Le préjudice revendiqué ne répond pas à cette définition qui implique la persistance d’un handicap subi par la victime directe. Tel n’étant pas le cas, la demande est rejetée et le jugement infirmé.
Sur les autres demandes
Les sommes allouées porteront intérêts au taux légal à compter du présent arrêt. En tant que de besoin, la capitalisation est ordonnée.

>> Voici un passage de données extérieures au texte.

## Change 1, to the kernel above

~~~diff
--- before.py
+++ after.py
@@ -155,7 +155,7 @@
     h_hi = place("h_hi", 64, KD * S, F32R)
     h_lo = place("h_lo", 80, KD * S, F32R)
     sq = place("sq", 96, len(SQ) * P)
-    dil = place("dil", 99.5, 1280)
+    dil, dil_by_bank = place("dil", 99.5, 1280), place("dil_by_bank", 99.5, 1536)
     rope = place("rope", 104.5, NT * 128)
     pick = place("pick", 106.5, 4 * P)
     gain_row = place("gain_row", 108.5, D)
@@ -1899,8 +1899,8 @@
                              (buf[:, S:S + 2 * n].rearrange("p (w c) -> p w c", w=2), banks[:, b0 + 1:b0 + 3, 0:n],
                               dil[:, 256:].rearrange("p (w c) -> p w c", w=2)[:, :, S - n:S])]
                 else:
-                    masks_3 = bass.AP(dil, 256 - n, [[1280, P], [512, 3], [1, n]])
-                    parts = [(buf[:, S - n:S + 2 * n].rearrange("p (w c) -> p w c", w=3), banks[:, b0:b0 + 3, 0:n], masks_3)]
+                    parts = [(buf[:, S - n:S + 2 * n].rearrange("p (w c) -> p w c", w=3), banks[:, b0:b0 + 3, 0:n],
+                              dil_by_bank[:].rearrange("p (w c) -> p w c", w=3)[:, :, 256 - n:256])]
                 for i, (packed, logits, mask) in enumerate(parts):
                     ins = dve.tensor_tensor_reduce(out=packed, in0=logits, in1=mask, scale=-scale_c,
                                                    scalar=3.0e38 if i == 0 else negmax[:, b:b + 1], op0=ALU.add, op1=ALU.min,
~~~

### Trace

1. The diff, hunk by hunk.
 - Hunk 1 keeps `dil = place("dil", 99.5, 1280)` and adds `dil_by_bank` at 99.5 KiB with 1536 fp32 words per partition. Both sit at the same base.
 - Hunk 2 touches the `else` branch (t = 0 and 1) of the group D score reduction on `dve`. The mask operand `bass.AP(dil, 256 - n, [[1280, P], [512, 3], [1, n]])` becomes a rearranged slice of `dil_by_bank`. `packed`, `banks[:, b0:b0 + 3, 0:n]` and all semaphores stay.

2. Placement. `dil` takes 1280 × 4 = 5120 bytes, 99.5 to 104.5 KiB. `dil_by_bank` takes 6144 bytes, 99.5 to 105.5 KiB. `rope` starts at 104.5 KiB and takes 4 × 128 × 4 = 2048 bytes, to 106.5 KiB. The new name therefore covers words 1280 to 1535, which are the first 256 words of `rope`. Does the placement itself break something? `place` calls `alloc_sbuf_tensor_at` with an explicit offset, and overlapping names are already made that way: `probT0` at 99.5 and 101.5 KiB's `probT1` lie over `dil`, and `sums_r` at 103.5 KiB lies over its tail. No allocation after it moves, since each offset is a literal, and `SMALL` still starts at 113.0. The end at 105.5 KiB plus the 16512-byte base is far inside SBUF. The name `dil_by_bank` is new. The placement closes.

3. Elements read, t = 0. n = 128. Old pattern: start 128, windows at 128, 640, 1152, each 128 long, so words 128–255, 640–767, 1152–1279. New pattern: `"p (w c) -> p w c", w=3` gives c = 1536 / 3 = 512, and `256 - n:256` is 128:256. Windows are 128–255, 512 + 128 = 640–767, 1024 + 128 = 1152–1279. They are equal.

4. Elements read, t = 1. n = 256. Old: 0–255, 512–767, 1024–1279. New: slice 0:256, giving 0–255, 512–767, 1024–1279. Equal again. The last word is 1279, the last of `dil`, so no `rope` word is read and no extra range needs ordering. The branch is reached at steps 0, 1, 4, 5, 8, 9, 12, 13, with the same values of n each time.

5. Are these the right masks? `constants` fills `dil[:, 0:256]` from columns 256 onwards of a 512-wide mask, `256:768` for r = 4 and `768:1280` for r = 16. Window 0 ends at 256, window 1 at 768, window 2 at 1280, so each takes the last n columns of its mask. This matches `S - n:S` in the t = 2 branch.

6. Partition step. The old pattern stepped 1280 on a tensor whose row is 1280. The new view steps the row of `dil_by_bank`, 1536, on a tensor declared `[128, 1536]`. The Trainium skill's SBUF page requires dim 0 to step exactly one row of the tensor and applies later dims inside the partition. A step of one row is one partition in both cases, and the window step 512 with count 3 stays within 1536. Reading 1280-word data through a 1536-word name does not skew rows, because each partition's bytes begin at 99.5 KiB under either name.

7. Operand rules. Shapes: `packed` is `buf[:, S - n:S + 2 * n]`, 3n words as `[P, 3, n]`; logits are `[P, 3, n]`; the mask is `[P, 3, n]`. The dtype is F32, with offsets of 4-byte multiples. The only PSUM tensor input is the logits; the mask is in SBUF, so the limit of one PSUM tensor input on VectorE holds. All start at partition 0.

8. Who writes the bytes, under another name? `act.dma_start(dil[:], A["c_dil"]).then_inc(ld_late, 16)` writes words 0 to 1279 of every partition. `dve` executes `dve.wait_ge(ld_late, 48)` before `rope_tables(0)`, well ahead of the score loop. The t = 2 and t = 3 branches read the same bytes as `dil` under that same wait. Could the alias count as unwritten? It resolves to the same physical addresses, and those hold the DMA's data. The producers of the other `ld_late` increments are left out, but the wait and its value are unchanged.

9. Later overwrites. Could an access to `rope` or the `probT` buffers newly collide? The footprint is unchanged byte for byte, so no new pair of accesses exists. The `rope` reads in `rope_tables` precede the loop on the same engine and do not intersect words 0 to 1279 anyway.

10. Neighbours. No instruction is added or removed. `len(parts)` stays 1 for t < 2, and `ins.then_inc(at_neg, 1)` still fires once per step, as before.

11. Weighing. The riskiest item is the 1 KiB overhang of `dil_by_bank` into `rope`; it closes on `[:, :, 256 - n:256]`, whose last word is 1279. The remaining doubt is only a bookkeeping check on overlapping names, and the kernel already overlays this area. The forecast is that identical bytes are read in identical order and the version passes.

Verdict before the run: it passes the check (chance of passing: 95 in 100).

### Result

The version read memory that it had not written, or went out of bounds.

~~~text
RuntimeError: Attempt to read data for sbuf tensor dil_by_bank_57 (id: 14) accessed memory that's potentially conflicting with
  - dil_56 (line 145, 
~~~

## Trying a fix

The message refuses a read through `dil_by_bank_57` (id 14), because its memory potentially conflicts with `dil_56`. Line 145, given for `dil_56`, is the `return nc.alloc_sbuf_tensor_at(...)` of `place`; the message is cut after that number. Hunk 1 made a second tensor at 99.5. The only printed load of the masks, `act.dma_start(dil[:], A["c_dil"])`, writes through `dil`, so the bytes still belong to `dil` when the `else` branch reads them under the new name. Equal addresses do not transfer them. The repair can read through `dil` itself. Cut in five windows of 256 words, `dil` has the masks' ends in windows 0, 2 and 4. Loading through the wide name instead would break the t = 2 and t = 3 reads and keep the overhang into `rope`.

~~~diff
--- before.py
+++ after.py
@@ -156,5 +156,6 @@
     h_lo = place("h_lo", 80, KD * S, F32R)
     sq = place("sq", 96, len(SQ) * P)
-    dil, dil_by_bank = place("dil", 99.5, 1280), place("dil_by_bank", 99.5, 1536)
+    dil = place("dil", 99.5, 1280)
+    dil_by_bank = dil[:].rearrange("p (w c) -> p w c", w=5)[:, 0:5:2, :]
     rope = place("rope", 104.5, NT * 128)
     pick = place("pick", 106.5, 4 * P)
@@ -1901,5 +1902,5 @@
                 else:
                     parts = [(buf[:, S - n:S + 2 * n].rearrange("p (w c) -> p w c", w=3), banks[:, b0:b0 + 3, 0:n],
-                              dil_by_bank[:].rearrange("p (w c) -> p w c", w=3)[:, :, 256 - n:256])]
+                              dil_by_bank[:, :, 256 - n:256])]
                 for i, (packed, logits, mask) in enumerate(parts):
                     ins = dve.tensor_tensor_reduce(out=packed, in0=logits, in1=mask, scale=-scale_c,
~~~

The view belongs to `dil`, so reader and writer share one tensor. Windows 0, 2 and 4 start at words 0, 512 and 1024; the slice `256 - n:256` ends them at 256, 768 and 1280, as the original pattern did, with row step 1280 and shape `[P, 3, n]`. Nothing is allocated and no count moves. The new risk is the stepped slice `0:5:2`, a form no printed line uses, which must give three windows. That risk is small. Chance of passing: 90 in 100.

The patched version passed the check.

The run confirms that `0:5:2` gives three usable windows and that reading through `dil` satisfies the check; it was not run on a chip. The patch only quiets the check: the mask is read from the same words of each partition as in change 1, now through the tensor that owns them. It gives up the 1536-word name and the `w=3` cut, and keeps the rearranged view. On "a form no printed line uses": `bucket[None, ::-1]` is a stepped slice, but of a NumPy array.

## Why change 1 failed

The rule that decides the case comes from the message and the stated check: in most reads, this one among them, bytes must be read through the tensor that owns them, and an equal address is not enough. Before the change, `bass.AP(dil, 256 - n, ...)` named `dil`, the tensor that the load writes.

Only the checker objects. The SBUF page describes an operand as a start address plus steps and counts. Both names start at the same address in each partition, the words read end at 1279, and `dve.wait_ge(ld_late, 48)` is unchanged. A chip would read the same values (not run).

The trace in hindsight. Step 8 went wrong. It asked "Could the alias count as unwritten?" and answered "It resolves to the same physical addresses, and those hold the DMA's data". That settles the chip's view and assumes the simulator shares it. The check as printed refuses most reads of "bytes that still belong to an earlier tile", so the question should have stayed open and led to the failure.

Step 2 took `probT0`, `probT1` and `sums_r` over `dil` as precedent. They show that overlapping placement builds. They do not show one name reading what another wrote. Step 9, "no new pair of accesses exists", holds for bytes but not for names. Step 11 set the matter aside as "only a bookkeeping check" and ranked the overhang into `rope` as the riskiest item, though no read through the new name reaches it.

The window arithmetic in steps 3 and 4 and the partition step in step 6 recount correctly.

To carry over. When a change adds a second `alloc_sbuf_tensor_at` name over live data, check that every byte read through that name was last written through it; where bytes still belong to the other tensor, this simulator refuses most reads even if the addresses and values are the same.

Il n’y a pas lieu à application de l’article 700 du code de procédure civile. Les dépens sont laissés à la charge de l’État.
PAR CES MOTIFS
Statuant dans la limite de l’appel principal et des appels incidents,
Infirme le jugement en ses dispositions dont il a été fait appel, soit le préjudice d’attente et d’inquiétude de Mme [C] [Y] et de [B] [M], le préjudice d’angoisse de mort imminente, le préjudice de souffrance ainsi que le préjudice exceptionnel spécifique des victimes d’actes de terrorisme de M. [R] [Y],
Statuant à nouveau,
Condamne le Fonds de Garantie des victimes des actes de Terrorisme et d’autres Infractions à payer, en deniers ou quittances, provisions et sommes versées en vertu de l’exécution provisoire non déduites :
1° à Mme [C] [Y] la somme de 12.000 (douze mille) euros au titre du préjudice d’attente et d’inquiétude,
2° à [B] [M] représenté par Mme [C] [Y] la somme de 5.000 (cinq mille) euros au titre du préjudice d’attente et d’inquiétude,
3° à Mme [C] [Y] et à [J] [Y] représentée par Mme [C] [Y] au titre de l’action successorale en leur qualité d’ayant droit de M. [R] [Y] :
— la somme de 10.000 (dix mille) euros au titre du préjudice d’angoisse de mort imminente,
— la somme de 20.000 (vingt mille) euros au titre des souffrances,
Dit que les sommes allouées porteront intérêts au taux légal à compter du présent arrêt,
En tant que de besoin, dit que les intérêts échus des capitaux produiront intérêts dans les conditions fixées par l’article 1343-2 du code civil,
Déboute Mme [C] [Y] et [J] [Y] représentée par Mme [C] [Y] de la demande formulée au titre du préjudice exceptionnel spécifique des victimes d’actes de terrorisme de M. [R] [Y],
Y ajoutant,
Rejette la demande présentée en cause d’appel en application de l’article 700 du code de procédure civile,
Laisse les dépens d’appel à la charge de l’État.